Miquel y yo nos turnamos para
dormir aquella noche tan fascinantemente intrigante como
incómoda y al día siguiente nos internamos desarmados en las
espesuras de la parte superior de Salapwuk, guiados por
lugareños armados, circunstancia que nos impidió adoptar una
postura de fuerza cuando se repitió un grave episodio de
tensión entre ellos y nosotros. "Un comentario más y os
pueden matar aquí mismo", nos avisó la bonita Carmelida,
que nos hacía de intérprete y que la víspera, advertida por
Pernis Washndon de que guardara silencio sobre el contenido
de nuestra conversación, comentó:
"Si estuviera loca, hablaría."
Los
guardianes cumplieron perfectamente su cometido, puesto que
regresamos después de un día de caminata a pie descalzo por
la jungla, sin haber visto el enclave que yo buscaba. El
lugar en el que, en épocas pasadas, cuando se producía
alguna sequía anómala, los chamanes invocaban la llegada de
la lluvia, que no tardaba en presentarse, después de haber
clavado el sacerdote una vara en una abertura del terreno.

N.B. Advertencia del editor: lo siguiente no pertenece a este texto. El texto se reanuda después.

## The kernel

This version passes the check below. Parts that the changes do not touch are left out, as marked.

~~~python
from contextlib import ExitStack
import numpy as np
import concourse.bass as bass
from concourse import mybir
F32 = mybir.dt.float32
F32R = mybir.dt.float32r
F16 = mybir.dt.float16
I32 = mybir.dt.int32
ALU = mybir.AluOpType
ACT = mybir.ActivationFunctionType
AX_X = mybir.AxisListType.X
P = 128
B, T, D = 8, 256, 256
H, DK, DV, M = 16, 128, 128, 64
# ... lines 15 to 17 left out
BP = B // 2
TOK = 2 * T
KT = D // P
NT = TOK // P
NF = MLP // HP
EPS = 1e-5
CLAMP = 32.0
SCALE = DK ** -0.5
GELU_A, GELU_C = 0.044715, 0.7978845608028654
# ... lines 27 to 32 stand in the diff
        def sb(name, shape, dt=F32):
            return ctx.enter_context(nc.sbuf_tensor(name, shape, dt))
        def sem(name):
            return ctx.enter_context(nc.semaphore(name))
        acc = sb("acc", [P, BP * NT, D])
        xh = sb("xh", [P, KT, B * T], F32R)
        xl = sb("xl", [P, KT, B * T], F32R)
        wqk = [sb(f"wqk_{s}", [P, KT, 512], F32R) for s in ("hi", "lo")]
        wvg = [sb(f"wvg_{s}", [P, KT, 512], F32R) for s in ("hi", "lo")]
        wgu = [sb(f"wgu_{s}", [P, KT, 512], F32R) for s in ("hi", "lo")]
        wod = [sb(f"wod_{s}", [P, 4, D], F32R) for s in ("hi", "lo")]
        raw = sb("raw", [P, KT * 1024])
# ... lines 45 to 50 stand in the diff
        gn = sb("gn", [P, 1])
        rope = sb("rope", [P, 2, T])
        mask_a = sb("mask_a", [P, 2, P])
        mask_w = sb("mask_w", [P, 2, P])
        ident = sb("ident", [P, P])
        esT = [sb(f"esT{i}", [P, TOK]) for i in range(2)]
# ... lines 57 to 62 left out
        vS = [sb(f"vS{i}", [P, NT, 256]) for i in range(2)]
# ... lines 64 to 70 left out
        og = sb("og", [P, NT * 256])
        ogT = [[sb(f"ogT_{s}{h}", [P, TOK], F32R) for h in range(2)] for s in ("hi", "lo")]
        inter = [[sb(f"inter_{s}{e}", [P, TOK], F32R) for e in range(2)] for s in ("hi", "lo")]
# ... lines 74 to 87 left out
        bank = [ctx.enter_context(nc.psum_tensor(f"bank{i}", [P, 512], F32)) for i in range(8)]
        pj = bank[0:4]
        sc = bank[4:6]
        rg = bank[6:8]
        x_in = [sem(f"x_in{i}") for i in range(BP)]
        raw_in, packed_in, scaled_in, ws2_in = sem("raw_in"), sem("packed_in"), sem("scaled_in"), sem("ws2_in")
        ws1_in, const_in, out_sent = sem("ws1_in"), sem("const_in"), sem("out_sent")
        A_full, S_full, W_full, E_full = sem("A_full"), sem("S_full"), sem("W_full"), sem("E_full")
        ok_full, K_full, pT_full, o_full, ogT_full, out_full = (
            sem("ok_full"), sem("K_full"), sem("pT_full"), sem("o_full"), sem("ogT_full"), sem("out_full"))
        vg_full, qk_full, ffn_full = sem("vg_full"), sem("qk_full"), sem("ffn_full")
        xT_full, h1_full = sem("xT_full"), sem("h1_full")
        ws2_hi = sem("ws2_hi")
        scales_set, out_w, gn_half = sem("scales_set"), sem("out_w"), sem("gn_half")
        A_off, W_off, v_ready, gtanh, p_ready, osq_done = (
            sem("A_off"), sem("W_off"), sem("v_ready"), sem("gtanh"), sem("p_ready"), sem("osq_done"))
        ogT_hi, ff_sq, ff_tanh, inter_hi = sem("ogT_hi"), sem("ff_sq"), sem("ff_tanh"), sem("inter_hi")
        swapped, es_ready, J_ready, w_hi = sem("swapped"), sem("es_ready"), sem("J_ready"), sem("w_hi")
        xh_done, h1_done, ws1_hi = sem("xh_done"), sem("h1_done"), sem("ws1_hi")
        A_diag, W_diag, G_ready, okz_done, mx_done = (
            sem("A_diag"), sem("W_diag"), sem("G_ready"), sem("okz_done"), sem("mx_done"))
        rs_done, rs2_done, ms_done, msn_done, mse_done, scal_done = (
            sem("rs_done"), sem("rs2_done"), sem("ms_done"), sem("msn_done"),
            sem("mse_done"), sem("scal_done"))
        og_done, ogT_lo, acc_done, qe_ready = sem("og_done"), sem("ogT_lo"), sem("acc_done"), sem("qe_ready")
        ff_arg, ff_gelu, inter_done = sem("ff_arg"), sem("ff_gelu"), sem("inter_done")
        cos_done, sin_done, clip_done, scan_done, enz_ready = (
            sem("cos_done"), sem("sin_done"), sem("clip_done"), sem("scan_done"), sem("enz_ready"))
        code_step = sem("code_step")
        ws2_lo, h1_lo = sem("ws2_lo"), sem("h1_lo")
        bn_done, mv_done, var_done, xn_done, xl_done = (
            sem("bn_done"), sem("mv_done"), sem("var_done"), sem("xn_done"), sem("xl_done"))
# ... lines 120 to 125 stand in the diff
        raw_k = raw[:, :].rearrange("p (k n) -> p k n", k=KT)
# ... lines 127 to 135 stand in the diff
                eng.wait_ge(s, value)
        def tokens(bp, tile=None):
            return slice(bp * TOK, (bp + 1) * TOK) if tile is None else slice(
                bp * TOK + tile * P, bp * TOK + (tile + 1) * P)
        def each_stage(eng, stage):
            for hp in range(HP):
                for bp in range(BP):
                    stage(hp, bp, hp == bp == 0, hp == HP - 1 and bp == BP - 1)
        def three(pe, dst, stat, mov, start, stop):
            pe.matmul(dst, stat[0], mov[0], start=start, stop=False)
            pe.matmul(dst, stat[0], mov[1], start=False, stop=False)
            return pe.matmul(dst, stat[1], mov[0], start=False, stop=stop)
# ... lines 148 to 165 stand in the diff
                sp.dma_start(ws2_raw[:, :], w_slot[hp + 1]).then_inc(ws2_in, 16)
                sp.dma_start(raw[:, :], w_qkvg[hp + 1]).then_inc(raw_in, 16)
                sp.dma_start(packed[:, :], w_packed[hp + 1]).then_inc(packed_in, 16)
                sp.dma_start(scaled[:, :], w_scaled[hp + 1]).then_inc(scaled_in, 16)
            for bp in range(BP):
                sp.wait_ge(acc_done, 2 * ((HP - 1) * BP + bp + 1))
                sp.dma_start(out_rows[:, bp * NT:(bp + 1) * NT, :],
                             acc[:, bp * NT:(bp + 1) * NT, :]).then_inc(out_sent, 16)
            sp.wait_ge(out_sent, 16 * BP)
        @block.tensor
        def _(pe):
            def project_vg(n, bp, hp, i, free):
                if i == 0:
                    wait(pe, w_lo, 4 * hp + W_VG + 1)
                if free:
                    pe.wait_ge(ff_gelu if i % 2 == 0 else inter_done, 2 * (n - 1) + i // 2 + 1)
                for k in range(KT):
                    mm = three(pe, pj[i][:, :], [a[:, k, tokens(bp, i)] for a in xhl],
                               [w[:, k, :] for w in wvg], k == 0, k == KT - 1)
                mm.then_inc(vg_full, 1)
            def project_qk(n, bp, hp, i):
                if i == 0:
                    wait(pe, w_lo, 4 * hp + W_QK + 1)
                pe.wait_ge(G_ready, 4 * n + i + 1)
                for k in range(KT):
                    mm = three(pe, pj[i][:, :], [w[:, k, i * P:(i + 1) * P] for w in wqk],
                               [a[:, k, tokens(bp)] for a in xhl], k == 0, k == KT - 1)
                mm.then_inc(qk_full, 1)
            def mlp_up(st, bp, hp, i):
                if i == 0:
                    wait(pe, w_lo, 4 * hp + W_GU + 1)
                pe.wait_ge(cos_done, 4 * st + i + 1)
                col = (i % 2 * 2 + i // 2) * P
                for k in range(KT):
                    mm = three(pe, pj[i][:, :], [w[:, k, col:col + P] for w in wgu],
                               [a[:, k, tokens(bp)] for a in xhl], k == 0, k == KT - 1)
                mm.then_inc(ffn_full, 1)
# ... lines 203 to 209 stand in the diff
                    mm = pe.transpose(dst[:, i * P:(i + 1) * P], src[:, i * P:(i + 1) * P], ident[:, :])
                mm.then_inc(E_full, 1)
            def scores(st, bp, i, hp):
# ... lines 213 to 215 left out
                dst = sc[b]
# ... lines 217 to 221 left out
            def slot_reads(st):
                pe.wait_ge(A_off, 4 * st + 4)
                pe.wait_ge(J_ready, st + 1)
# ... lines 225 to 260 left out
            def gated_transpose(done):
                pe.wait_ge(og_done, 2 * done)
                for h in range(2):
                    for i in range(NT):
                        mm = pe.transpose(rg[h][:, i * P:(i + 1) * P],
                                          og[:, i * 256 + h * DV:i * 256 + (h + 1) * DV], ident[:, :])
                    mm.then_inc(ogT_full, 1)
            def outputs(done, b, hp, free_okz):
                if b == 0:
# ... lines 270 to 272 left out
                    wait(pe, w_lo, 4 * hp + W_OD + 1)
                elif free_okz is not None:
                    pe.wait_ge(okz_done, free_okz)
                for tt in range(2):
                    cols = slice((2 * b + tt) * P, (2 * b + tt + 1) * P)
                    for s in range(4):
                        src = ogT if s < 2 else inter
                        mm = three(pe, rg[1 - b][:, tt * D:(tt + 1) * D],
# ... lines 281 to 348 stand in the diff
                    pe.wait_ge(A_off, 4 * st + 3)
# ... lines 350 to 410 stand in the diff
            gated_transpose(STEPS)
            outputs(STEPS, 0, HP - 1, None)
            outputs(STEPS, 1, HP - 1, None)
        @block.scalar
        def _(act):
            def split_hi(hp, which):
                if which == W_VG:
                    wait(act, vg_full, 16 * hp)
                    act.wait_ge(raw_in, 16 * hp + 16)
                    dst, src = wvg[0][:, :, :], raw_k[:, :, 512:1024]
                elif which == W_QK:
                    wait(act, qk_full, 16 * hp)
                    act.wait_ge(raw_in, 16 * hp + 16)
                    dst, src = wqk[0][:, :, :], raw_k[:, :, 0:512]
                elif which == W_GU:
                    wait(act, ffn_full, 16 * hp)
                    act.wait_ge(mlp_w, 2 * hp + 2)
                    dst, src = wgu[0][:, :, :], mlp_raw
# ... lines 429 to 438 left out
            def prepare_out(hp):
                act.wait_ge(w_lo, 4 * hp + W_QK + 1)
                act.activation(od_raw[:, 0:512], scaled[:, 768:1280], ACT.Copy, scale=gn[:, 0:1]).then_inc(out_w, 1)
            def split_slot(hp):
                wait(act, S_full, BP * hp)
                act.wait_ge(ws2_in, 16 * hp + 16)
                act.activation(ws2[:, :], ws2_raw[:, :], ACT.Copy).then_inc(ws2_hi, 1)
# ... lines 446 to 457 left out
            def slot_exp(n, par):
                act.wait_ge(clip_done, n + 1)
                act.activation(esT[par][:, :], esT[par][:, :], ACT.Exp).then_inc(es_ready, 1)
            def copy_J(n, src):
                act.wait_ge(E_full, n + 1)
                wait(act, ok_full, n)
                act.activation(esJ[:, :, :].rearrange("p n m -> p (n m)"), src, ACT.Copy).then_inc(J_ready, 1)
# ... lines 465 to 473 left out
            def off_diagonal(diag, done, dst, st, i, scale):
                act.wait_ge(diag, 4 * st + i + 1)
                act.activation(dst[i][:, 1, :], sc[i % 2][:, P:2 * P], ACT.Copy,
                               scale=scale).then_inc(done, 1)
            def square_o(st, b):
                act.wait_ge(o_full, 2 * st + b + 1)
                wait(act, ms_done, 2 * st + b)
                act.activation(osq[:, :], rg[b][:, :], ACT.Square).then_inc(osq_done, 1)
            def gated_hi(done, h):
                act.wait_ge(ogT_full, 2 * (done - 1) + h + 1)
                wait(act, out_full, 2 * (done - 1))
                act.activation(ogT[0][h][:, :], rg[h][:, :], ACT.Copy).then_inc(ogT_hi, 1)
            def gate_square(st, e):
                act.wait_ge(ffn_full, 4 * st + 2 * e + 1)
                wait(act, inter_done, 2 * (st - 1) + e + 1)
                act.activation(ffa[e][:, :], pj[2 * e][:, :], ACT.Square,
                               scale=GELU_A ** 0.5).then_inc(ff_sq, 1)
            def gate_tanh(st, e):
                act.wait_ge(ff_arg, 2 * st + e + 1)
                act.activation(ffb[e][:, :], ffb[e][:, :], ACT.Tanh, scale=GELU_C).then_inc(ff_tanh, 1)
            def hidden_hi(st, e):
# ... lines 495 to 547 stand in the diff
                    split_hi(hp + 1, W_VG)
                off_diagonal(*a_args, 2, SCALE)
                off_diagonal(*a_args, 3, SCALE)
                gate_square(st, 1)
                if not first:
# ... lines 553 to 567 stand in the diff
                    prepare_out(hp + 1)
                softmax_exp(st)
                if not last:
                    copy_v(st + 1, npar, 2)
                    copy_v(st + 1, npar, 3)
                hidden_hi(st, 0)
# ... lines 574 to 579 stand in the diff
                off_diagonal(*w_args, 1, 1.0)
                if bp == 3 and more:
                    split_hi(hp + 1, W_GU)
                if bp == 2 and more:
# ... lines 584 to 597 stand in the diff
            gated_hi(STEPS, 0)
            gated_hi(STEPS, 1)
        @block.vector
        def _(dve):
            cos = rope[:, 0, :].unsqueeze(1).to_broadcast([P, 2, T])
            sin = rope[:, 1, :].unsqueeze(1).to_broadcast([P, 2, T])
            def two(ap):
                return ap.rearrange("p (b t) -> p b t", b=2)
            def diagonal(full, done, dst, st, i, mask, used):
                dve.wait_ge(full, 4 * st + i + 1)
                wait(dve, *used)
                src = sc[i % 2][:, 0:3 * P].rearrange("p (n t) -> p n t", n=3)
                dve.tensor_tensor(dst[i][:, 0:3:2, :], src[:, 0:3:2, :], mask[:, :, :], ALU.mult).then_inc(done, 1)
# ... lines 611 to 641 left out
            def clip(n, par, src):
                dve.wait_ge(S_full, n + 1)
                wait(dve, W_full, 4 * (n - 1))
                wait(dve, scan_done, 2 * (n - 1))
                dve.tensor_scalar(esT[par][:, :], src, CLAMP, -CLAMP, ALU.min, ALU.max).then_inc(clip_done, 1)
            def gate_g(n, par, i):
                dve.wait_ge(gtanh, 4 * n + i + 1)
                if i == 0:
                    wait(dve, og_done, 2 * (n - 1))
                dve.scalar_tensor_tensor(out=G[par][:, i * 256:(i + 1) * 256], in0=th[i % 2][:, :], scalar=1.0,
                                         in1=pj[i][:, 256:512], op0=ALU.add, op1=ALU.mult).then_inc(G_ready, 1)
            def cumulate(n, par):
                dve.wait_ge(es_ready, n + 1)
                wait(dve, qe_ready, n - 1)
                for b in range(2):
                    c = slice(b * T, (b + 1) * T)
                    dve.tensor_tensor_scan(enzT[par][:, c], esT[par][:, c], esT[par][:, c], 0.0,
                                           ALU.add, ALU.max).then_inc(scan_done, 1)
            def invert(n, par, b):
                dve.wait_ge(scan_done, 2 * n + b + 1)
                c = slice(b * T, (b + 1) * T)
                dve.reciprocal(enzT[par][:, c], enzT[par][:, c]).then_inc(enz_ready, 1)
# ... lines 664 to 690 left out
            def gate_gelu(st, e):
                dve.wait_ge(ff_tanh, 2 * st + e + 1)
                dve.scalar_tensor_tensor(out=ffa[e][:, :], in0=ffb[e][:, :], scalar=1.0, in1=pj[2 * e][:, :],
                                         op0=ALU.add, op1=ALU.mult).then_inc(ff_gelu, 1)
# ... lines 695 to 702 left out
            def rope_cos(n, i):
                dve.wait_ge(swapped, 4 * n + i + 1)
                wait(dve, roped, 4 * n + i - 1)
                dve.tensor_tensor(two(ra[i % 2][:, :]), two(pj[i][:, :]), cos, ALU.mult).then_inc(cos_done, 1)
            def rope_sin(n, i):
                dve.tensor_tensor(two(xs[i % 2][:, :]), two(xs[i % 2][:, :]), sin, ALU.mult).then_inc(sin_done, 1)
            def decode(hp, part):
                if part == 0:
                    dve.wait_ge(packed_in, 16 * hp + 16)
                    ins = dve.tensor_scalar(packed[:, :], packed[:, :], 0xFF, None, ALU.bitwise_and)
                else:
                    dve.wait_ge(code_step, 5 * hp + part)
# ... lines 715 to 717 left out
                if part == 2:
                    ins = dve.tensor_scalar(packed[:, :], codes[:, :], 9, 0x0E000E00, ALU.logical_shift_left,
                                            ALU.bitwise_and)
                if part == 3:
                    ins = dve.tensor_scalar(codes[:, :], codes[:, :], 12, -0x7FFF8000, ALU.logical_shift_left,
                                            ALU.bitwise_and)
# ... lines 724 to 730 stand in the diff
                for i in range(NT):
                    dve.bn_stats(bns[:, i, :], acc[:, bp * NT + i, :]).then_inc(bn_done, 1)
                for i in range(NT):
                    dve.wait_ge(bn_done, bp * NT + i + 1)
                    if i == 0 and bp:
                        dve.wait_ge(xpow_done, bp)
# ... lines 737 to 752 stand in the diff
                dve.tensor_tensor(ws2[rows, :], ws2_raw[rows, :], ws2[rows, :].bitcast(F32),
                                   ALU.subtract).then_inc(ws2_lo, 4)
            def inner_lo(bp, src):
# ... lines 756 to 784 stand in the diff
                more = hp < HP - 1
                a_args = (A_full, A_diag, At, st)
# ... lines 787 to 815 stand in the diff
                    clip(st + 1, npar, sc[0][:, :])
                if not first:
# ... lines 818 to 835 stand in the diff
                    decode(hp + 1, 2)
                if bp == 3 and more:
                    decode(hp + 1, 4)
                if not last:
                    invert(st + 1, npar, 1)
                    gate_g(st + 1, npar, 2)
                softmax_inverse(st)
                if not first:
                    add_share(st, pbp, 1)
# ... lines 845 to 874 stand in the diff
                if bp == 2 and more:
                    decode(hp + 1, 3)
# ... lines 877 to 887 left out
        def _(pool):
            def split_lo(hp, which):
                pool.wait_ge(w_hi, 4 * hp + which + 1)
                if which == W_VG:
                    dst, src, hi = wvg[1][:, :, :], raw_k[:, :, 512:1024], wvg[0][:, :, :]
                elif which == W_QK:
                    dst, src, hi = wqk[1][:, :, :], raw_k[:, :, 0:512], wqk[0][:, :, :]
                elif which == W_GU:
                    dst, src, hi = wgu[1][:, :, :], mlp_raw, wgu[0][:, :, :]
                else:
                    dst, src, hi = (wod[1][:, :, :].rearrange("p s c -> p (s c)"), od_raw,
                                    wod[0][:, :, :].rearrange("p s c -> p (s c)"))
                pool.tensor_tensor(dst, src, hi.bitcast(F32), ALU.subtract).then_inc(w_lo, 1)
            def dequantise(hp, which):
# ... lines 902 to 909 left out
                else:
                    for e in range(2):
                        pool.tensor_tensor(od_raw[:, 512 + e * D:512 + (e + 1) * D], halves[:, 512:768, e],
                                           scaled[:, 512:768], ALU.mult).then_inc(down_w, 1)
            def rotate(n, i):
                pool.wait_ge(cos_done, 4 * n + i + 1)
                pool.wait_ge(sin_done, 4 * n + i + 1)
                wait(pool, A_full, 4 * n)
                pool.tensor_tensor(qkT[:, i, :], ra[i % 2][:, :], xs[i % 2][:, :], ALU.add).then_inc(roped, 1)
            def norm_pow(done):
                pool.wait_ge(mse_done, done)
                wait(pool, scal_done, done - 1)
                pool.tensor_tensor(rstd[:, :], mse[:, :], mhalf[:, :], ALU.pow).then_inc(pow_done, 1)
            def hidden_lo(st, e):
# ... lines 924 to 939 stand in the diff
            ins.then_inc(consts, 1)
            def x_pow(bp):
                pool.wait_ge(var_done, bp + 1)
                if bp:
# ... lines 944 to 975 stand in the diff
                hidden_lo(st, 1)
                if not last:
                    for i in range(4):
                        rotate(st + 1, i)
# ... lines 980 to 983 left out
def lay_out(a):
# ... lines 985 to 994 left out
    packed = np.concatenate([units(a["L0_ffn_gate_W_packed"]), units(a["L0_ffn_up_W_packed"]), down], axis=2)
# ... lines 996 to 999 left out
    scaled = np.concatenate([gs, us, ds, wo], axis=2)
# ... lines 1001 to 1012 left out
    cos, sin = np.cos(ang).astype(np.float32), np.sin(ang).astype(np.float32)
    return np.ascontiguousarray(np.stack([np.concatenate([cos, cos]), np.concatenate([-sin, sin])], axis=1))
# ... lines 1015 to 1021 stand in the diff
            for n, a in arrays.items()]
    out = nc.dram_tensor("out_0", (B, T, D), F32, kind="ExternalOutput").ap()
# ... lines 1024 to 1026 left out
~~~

Era exactamente la historia que ocho años antes me había
contado el superior del santuario de Aishmuqam, en la
antigua ruta de los mercaderes que desde el Afganistán se
dirigían a la capital de Cachemira, Srinagar. Guardaban allí
el bastón de Musa (Moisés), que solamente se usaba en aquel
extremo norteño de la India para invocar la llegada de la
lluvia, o el fin de una epidemia, siempre con inmediato
resultado positivo.
El
tapón del misterio
De cuanto
se puede explicar, lo más importante que me traje de las
espesuras de Salapwuk fue la explicación de su celador
visible, Pernis Washndon, de que estos montes y la isla
misma no constituían más - como su propio nombre esotérico
("Sobre el secreto") indica - que un tapón que
esconde, al tiempo que señaliza, el emplazamiento del
auténtico misterio que se oculta en sus profundidades.
No
tardaría en averiguar que este misterio guardaba estrecha
relación con las noticias aparecidas a finales de los años
30 en la Prensa alemana.
De regreso
del reino de Kiti pude ya, con lo averiguado en Salapwuk,
poner todo mi empeño en averiguar el motivo de la existencia
en la isla de una ciudad construida sobre islotes
artificiales, aprovechando su arrecife coralífero.
Para ello
había que remontarse a la aparición en la isla, en épocas
remotas, de una pareja de instructores llegados desde el
aire, en una nube, con la finalidad de buscar un
emplazamiento idóneo para la construcción de una
ciudad-santuario.
Hallaron este emplazamiento en un lugar en el que vieron
luces bajo el agua,
en el mar. Supieron por ellas que era éste el lugar en el
que debían construir una ciudad provocativamente distinta,
sobre islotes artificiales, para señalizar la singularidad
de aquel lugar.
Porque las
luces que vieron les indicaban la existencia, allí, de
construcciones artificiales muchísimo más antiguas,
sumergidas bajo las aguas litorales de Pohnpei. Allí
estabael inicio del ovillo que conducía al secreto que daba
nombre y significado a la isla.
Todo un
reto para esoteristas, arqueólogos e historiadores.
Los
grandes iniciados
El Corán,
en la Sura 18, habla de Al Raqim, la tabla que contiene las
claves de la iniciación en la cueva. En Pohnpei los Sau
Rakim fueron antiguamente los grandes iniciados - ya no
queda ninguno hoy en día - que guardaban los secretos y no
los compartían con las demás personas. Los mantenían
ocultos, ya que de otra forma eran castigados con la muerte.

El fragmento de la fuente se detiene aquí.